Supported tasks
LLMForge supports the following tasks out-of-the-box:
- Causal language modeling: Loss considers predictions for all the tokens.
- Instruction tuning: Only "assistant" tokens are considered in the loss.
- Classification: Only a user-defined set of labels are predicted based on past tokens.
- Preference tuning: Use the contrast between chosen and rejected messages to improve the model.
The following hyperparameters enable this:
task
, classifier_config
(specific to classification) and preference_tuning_config
(specific to preference tuning).
Note that by default, task
defaults to "causal_lm"
unless you specify a task-specific config like classifier_config
or preference_tuning_config
.
Dataset format
The dataset format for all tasks is the OpenAI chat data format. This means that whether the task is continued pre-training on plain text (the causal_lm
task) or classifying messages as safe/unsafe, you need to format the dataset in the OpenAI format. Given below are some example dataset and config snippets for each task.
Task examples
Causal Language Modeling
Example Config:
model_id: meta-llama/Meta-Llama-3-8B-Instruct # any HF model ID
task: "causal_lm"
generation_config:
prompt_format: # does nothing but concatenation
system: "{instruction}"
user: "{instruction}"
assistant: "{instruction}"
system_in_user: False
...
Example dataset:
{
"messages": [
{"role": "user", "content": "Once upon a time ..."},
],
},
Instruction Tuning
Here, only the "assistant" tokens are considered in the loss function. This masking is especially helpful when you've got conversational data with large user/system messages (perhaps few shot examples), allowing you to train only on the tokens that matter.
Example Config:
model_id: meta-llama/Meta-Llama-3-8B-Instruct # any HF model ID
task: instruction_tuning
...
Example Dataset:
{
"messages": [
{"role": "user", "content": "Hello!"},
{"role": "assistant": "content": "Hi! How can I help you"}
],
},
Classification
Example Config:
model_id: meta-llama/Meta-Llama-3-8B-Instruct # any HF model ID
task: classification # this is optional - can be inferred when classifier_config is provided
classifier_config:
label_tokens:
- "[[1]]"
- "[[2]]"
- "[[3]]"
- "[[4]]"
- "[[5]]"
eval_metrics:
- "prauc"
- "accuracy"
- "f1"
...
In the classifier config, there are two configurable parameters:
label_tokens
: These are the set of strings representing the labels for classification.eval_metrics
: A list of evaluation metrics to be used for the classifier. See the API reference for supported metrics.
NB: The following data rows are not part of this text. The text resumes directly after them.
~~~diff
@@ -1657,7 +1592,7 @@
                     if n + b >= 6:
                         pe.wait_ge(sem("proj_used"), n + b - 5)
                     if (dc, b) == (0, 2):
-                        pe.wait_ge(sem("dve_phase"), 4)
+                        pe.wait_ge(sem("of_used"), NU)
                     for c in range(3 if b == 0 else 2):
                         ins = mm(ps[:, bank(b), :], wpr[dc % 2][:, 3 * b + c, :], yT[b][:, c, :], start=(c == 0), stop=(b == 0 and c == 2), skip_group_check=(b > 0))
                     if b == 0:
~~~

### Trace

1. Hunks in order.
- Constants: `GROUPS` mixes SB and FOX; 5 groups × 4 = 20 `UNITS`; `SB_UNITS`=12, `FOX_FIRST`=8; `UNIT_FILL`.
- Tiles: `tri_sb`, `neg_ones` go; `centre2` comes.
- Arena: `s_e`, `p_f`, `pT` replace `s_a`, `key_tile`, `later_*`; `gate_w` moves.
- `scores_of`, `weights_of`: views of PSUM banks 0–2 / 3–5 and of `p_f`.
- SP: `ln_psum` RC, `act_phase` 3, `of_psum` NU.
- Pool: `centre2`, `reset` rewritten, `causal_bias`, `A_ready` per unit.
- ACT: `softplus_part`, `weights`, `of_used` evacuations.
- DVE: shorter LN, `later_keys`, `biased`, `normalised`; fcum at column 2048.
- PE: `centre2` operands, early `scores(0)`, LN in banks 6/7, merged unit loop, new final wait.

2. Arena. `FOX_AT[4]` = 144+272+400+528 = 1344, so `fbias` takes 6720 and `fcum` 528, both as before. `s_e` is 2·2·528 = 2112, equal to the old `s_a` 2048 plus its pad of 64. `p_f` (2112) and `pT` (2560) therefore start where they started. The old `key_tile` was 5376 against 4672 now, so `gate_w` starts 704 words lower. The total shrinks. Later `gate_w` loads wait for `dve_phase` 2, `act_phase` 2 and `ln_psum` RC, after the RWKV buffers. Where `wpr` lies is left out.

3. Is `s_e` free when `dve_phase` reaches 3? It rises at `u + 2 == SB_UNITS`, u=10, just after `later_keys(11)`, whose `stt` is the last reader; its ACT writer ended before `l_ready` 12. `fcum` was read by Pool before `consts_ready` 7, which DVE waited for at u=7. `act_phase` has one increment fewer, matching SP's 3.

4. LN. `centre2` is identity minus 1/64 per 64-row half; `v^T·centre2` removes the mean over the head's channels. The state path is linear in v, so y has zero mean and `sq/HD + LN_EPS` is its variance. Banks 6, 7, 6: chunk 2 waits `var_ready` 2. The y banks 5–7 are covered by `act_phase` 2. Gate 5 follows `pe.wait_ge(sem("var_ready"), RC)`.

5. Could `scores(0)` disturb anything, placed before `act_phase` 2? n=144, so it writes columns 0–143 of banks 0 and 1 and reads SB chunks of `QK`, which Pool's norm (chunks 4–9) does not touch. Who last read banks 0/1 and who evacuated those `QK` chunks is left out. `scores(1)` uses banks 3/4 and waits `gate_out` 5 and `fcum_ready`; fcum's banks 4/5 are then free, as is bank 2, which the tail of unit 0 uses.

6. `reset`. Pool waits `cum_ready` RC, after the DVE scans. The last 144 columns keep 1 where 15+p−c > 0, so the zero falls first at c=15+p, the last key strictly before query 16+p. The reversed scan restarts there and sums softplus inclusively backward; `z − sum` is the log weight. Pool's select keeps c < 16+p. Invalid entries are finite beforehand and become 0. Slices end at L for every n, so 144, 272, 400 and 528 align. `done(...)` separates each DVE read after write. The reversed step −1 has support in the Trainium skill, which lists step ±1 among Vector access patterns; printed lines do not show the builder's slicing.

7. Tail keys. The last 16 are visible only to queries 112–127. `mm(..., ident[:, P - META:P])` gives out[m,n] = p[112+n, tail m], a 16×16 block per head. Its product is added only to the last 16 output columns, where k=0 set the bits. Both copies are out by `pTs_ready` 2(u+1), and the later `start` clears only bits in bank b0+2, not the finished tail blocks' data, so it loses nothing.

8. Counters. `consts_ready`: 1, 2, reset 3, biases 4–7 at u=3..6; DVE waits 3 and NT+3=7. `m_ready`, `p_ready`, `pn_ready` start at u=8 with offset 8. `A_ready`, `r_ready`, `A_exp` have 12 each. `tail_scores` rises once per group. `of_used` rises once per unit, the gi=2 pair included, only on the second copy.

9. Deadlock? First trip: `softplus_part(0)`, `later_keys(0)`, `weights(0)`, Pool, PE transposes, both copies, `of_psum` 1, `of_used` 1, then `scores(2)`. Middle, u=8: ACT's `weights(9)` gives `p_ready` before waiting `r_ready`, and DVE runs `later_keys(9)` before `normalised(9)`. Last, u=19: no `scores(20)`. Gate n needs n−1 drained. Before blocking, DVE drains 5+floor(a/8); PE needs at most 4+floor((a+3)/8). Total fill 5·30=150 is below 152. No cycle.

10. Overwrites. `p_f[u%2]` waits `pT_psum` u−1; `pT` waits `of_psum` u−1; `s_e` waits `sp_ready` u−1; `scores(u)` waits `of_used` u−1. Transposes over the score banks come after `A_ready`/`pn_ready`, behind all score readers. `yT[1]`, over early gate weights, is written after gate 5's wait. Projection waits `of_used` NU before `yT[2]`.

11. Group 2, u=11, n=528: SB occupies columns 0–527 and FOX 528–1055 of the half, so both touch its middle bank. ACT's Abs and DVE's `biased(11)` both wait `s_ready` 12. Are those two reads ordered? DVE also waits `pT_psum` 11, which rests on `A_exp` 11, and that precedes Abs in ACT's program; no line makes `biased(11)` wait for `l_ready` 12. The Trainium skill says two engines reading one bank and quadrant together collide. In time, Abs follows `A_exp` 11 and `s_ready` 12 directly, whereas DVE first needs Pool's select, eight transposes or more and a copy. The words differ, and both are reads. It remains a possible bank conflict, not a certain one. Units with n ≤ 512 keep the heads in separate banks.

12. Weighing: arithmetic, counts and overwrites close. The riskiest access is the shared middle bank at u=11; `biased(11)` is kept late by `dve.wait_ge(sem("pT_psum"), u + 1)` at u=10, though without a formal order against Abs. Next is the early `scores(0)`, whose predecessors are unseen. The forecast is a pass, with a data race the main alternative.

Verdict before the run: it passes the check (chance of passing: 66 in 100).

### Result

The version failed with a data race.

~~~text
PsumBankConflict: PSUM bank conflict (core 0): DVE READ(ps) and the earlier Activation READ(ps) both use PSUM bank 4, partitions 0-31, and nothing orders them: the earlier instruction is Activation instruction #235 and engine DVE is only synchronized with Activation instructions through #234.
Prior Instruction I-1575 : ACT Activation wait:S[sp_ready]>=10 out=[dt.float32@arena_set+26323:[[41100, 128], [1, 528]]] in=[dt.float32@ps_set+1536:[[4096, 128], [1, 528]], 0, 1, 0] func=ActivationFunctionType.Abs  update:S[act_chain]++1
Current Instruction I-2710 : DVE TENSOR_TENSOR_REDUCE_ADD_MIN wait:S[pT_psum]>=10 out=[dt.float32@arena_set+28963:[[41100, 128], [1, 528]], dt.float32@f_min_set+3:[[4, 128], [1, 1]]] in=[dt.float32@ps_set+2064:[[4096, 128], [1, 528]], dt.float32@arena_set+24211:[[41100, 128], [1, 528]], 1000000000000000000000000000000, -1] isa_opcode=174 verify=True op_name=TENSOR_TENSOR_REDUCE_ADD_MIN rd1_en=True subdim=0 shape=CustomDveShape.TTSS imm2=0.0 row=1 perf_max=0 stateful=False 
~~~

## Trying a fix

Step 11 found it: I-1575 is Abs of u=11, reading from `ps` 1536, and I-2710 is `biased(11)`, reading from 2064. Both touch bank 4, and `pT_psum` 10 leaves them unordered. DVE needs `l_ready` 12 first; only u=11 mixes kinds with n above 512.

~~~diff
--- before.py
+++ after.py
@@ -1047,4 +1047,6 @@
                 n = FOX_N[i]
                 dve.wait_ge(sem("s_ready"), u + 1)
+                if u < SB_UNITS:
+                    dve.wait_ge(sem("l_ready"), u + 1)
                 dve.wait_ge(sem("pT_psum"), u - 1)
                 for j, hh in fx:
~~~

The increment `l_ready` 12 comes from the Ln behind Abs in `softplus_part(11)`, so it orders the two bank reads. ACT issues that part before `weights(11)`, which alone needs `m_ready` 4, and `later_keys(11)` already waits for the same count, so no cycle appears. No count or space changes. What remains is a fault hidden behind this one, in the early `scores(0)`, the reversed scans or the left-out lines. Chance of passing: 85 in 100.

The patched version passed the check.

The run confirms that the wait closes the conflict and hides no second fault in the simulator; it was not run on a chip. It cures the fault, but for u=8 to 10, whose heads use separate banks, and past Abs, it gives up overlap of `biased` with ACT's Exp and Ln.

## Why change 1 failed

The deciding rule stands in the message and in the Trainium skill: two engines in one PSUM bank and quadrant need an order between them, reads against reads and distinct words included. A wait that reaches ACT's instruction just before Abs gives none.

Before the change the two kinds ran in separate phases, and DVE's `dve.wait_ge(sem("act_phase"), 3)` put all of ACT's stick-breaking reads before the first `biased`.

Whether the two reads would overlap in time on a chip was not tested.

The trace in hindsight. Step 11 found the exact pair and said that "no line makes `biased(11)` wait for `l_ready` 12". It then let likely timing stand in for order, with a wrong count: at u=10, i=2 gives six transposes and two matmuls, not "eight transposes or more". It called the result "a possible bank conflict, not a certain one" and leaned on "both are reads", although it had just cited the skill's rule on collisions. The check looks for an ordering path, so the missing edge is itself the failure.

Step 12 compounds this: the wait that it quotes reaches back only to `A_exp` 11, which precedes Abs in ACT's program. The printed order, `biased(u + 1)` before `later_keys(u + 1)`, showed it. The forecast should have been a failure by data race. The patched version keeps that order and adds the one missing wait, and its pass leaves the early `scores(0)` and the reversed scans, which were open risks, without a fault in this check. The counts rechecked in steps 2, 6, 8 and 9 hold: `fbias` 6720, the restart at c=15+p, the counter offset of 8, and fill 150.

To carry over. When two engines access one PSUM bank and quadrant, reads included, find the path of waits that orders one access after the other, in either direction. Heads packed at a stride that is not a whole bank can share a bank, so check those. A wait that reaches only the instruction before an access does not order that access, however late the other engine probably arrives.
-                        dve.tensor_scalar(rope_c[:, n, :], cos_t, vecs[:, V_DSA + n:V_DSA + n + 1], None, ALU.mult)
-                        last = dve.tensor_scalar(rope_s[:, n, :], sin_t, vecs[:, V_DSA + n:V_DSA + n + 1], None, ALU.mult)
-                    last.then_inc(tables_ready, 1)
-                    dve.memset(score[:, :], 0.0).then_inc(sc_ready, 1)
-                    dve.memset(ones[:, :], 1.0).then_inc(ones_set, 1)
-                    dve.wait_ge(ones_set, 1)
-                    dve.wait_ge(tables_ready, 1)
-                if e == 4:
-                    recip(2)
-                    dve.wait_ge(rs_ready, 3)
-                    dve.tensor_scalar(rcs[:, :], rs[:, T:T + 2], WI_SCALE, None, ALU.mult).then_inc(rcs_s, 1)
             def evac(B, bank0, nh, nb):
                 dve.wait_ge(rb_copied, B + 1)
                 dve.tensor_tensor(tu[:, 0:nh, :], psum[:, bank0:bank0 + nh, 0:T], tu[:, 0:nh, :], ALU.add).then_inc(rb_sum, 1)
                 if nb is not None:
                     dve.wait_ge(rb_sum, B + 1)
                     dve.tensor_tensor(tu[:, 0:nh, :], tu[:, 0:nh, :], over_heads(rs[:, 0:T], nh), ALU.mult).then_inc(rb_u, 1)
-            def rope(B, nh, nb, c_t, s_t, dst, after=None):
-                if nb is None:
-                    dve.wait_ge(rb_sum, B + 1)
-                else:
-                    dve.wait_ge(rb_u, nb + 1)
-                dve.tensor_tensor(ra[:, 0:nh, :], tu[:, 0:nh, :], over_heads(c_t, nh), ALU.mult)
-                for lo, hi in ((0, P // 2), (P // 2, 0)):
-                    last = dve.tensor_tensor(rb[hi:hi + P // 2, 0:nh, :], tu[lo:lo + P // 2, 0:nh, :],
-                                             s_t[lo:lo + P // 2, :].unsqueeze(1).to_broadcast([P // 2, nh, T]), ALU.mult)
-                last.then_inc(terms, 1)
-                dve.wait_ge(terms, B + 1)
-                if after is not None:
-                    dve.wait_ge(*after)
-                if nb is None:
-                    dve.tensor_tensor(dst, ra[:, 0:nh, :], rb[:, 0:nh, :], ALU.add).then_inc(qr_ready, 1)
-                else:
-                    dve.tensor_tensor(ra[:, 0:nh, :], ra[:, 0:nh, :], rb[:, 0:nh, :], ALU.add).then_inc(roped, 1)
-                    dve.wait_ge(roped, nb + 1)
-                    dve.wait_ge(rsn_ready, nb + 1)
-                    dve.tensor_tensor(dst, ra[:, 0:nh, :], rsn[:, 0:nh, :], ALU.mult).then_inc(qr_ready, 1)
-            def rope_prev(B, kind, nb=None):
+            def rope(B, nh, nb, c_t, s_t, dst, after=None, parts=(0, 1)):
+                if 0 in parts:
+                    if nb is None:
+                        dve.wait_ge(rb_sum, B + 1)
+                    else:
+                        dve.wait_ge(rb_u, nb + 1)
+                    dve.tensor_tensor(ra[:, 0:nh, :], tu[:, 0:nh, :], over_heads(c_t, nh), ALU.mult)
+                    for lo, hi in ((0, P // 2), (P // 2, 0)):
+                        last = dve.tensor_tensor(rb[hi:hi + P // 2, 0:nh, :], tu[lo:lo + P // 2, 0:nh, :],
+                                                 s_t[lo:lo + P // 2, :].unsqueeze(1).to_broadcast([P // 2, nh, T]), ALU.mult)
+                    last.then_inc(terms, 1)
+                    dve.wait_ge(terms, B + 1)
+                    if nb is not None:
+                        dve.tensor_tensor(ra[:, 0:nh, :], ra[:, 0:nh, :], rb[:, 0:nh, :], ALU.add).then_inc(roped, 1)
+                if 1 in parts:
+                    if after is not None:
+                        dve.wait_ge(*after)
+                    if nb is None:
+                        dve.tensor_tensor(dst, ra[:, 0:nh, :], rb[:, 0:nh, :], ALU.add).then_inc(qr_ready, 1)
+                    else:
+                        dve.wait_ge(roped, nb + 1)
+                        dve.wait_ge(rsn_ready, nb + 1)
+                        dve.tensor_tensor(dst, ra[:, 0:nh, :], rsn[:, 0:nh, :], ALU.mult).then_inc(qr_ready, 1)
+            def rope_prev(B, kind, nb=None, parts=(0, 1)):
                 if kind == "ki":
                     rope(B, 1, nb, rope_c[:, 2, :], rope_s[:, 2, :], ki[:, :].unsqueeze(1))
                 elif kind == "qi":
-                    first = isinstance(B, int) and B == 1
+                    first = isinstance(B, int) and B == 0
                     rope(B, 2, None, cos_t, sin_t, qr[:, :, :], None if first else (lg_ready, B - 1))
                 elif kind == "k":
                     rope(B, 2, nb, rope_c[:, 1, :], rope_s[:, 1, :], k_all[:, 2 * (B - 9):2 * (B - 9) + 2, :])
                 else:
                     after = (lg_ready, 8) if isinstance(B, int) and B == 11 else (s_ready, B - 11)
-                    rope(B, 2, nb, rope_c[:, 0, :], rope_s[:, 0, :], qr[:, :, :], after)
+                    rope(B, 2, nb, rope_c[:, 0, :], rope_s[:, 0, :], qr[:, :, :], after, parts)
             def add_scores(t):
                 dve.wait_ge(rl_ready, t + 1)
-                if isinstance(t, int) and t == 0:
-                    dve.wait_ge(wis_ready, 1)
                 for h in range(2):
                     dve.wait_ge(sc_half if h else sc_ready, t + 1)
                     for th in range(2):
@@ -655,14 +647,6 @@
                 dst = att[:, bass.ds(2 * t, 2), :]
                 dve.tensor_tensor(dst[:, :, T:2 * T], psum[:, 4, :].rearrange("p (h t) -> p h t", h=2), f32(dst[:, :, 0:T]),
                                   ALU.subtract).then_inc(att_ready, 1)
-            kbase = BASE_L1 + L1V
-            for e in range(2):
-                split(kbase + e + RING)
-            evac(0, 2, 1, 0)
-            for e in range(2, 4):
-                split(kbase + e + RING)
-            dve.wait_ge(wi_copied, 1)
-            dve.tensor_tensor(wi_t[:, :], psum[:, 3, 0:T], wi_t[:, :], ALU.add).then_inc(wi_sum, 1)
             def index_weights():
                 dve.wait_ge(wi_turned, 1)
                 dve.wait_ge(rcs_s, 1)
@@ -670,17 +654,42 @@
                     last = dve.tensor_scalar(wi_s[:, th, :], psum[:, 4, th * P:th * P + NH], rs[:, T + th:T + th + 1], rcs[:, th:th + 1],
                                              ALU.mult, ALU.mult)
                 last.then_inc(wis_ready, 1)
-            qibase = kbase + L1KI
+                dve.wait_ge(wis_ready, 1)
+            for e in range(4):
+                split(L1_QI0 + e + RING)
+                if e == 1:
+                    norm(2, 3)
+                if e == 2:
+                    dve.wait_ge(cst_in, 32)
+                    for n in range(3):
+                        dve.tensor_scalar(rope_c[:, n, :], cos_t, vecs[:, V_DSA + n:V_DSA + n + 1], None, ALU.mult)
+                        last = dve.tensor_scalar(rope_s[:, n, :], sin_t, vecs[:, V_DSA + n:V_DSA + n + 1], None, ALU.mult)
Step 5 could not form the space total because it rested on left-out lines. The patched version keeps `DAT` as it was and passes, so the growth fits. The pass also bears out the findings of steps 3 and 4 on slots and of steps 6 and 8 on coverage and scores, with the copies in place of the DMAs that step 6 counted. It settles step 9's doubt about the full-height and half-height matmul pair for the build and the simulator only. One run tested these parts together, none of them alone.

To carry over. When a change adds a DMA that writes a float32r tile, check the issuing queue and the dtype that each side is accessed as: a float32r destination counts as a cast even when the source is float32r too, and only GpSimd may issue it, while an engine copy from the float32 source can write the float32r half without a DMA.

Internally, each label is added as a special token to the tokenizer. Model training happens as usual with standard cross-entropy loss, but considers only the final assistant message (with the ground truth label).
Example Dataset:
{
"messages": [
{"role": "system", "content": "[Instruction]\nBased on the question provided below, predict the score an expert evaluator would give to an AI assistant\'s response......"},
{"role": "user",
"content": "[Question]\nI'll give you a review, can you......[Answer]...."},
{"role": "assistant", "content": "[[3]]"}
]
}
For a detailed end-to-end example, see the LLM router template to see how you can fine-tune an LLM to route responses.
Preference Tuning
Llmforge supports preference tuning for language models through Direct Preference Optimization (DPO).
Example Config:
model_id: meta-llama/Meta-Llama-3-8B-Instruct # any HF model ID
task: preference_tuning # this is optional, can be inferred when preference_tuning_config is provided
preference_tuning_config:
# beta parameter in DPO, controlling the amount of regularization
beta: 0.01
logprob_processor_scaling_config:
custom_resources:
accelerator_type:A10G: 0.001 # custom resource per worker.
# Runs reference model logp calculation on 4 GPUs
concurrency: 4
# Batch size per worker
batch_size: 2
...
You can find more details in the dedicated preference tuning guide.